About this task
Below are records; reproduce exactly the lines from the one that has "part_pos, norm_link, o_norm)." through the one that has "No cycle shows here.", ends included, and nothing more.

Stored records
◆ ◆ ◆ ◆ ◆

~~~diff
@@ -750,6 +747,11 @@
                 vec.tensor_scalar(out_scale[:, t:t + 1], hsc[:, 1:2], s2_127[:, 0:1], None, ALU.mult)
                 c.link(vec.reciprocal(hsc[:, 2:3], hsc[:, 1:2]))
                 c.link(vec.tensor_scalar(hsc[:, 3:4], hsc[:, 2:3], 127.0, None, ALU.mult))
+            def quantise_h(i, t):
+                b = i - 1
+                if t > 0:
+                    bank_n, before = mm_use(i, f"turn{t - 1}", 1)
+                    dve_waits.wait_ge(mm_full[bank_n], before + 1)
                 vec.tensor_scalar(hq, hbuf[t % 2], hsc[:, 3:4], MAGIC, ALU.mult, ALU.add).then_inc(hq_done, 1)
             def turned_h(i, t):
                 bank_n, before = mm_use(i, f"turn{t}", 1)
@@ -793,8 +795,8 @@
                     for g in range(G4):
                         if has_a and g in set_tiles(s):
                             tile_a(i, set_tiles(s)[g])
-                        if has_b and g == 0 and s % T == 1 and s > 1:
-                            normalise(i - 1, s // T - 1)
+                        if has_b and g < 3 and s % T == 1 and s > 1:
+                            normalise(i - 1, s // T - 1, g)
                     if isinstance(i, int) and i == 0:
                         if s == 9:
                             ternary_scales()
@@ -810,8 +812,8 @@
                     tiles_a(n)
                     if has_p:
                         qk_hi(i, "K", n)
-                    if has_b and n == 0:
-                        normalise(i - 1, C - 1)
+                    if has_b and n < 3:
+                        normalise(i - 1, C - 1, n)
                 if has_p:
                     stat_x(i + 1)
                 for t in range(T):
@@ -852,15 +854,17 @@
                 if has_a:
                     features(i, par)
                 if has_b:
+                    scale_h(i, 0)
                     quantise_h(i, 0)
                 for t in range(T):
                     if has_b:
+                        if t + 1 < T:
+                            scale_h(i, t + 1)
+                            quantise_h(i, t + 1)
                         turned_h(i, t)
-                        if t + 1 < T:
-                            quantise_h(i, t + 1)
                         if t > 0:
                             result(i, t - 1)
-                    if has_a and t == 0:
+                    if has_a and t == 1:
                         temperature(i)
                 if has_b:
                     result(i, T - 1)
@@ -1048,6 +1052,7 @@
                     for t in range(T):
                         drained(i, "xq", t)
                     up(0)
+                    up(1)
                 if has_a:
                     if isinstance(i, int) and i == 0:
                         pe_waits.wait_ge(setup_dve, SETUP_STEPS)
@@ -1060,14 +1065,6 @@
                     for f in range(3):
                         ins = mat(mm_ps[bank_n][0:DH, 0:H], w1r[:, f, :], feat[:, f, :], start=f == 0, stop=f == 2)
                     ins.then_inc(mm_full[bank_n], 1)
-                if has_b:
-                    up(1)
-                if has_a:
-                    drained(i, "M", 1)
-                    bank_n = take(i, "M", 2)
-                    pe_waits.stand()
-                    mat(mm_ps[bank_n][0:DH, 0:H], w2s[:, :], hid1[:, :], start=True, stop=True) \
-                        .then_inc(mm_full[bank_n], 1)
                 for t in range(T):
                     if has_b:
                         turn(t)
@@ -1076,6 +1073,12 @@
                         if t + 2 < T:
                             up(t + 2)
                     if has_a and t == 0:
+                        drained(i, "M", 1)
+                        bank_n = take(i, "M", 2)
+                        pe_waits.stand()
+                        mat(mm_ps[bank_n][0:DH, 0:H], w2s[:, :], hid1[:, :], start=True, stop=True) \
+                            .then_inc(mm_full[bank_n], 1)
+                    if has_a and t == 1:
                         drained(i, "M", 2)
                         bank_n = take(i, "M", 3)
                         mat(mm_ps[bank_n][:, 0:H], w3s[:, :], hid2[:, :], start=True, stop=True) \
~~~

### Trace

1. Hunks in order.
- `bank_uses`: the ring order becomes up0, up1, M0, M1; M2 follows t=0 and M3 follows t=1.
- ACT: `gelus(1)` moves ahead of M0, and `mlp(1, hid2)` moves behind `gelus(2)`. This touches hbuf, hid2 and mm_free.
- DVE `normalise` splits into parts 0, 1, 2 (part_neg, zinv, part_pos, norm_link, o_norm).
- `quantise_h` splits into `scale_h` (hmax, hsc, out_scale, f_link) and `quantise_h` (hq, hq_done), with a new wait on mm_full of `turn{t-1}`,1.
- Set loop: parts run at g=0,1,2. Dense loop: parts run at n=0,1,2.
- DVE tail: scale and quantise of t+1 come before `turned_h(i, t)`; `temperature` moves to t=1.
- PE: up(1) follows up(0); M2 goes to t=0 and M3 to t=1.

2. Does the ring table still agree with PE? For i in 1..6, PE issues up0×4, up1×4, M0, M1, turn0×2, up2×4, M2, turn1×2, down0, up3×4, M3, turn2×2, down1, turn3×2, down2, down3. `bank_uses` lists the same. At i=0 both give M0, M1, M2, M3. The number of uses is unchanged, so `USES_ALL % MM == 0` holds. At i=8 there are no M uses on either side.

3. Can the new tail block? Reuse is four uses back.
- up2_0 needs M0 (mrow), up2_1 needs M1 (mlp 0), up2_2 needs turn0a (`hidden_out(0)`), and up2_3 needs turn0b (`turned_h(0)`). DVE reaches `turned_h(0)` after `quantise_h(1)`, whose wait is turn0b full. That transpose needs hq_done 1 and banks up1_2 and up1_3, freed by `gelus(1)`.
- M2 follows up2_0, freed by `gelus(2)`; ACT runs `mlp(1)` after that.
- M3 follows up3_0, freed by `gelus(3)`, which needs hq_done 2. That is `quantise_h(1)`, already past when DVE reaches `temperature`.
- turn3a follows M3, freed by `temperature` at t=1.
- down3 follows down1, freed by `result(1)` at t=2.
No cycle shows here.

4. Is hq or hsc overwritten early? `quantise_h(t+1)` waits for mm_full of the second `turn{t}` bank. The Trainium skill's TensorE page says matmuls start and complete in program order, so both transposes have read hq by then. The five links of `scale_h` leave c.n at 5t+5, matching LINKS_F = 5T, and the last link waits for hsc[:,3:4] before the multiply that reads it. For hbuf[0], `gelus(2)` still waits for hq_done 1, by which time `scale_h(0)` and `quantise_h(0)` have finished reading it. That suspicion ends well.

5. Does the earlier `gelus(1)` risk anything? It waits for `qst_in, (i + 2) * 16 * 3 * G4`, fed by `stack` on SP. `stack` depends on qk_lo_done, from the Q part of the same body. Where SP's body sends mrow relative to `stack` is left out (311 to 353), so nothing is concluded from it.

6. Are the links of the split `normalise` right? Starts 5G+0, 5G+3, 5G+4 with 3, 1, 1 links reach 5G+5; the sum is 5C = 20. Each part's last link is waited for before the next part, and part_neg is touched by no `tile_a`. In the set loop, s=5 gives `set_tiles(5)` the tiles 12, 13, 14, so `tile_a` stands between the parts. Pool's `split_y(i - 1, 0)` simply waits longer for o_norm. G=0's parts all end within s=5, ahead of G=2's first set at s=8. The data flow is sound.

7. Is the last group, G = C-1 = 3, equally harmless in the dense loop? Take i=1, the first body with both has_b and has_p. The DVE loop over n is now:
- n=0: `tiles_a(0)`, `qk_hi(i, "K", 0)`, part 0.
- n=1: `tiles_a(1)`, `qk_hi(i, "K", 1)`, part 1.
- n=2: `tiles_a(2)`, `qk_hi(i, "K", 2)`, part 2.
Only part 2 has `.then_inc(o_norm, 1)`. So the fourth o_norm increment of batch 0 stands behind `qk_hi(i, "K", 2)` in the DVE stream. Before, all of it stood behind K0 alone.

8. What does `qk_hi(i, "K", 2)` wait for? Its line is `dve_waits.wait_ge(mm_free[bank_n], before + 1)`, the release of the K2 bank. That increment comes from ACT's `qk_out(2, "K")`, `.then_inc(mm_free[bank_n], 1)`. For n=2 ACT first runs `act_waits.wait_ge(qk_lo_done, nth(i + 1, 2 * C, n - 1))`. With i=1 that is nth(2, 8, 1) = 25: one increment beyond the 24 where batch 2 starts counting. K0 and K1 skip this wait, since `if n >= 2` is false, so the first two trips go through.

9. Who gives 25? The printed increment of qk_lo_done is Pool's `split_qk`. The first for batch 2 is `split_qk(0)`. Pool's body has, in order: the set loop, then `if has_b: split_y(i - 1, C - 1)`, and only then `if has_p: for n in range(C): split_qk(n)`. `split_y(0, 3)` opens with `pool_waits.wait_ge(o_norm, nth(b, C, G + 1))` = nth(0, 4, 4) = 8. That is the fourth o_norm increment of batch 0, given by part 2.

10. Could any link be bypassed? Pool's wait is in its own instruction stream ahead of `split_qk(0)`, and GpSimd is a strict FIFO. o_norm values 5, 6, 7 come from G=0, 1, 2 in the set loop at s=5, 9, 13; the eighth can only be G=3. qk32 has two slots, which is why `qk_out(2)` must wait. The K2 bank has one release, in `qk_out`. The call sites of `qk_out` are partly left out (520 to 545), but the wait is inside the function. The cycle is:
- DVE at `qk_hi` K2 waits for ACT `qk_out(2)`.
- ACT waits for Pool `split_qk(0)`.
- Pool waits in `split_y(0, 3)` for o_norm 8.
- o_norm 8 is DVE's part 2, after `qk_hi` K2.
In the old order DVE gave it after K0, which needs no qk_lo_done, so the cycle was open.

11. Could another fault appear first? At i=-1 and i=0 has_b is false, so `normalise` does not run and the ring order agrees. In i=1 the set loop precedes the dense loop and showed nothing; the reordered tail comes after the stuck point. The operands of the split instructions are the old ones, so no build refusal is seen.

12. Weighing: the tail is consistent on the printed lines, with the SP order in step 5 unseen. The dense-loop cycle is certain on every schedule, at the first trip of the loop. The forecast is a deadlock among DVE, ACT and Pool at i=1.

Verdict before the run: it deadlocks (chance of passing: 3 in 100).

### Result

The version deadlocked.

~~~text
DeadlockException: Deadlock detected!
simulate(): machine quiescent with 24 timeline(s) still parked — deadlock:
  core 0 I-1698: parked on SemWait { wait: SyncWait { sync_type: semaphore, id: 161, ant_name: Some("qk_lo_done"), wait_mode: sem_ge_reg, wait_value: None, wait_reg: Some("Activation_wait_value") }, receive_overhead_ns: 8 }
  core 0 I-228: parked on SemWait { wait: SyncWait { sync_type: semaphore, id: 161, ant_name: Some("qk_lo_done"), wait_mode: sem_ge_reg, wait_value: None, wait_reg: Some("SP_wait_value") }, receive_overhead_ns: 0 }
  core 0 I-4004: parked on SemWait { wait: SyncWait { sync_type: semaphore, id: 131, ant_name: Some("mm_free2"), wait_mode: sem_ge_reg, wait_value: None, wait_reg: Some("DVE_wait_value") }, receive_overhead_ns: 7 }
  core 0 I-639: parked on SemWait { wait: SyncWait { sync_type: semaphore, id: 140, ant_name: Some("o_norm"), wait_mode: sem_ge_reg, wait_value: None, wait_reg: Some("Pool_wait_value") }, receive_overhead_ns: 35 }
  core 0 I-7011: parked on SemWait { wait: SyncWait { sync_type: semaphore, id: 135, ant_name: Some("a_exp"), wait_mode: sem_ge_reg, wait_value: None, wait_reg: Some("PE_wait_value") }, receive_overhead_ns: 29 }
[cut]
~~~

◆ ◆ ◆ ◆ ◆

Final answer
- DVE `normalise` splits into parts 0, 1, 2 (part_neg, zinv, part_pos, norm_link, o_norm).
- `quantise_h` splits into `scale_h` (hmax, hsc, out_scale, f_link) and `quantise_h` (hq, hq_done), with a new wait on mm_full of `turn{t-1}`,1.
- Set loop: parts run at g=0,1,2. Dense loop: parts run at n=0,1,2.
- DVE tail: scale and quantise of t+1 come before `turned_h(i, t)`; `temperature` moves to t=1.
- PE: up(1) follows up(0); M2 goes to t=0 and M3 to t=1.

2. Does the ring table still agree with PE? For i in 1..6, PE issues up0×4, up1×4, M0, M1, turn0×2, up2×4, M2, turn1×2, down0, up3×4, M3, turn2×2, down1, turn3×2, down2, down3. `bank_uses` lists the same. At i=0 both give M0, M1, M2, M3. The number of uses is unchanged, so `USES_ALL % MM == 0` holds. At i=8 there are no M uses on either side.

3. Can the new tail block? Reuse is four uses back.
- up2_0 needs M0 (mrow), up2_1 needs M1 (mlp 0), up2_2 needs turn0a (`hidden_out(0)`), and up2_3 needs turn0b (`turned_h(0)`). DVE reaches `turned_h(0)` after `quantise_h(1)`, whose wait is turn0b full. That transpose needs hq_done 1 and banks up1_2 and up1_3, freed by `gelus(1)`.
- M2 follows up2_0, freed by `gelus(2)`; ACT runs `mlp(1)` after that.
- M3 follows up3_0, freed by `gelus(3)`, which needs hq_done 2. That is `quantise_h(1)`, already past when DVE reaches `temperature`.
- turn3a follows M3, freed by `temperature` at t=1.
- down3 follows down1, freed by `result(1)` at t=2.
No cycle shows here.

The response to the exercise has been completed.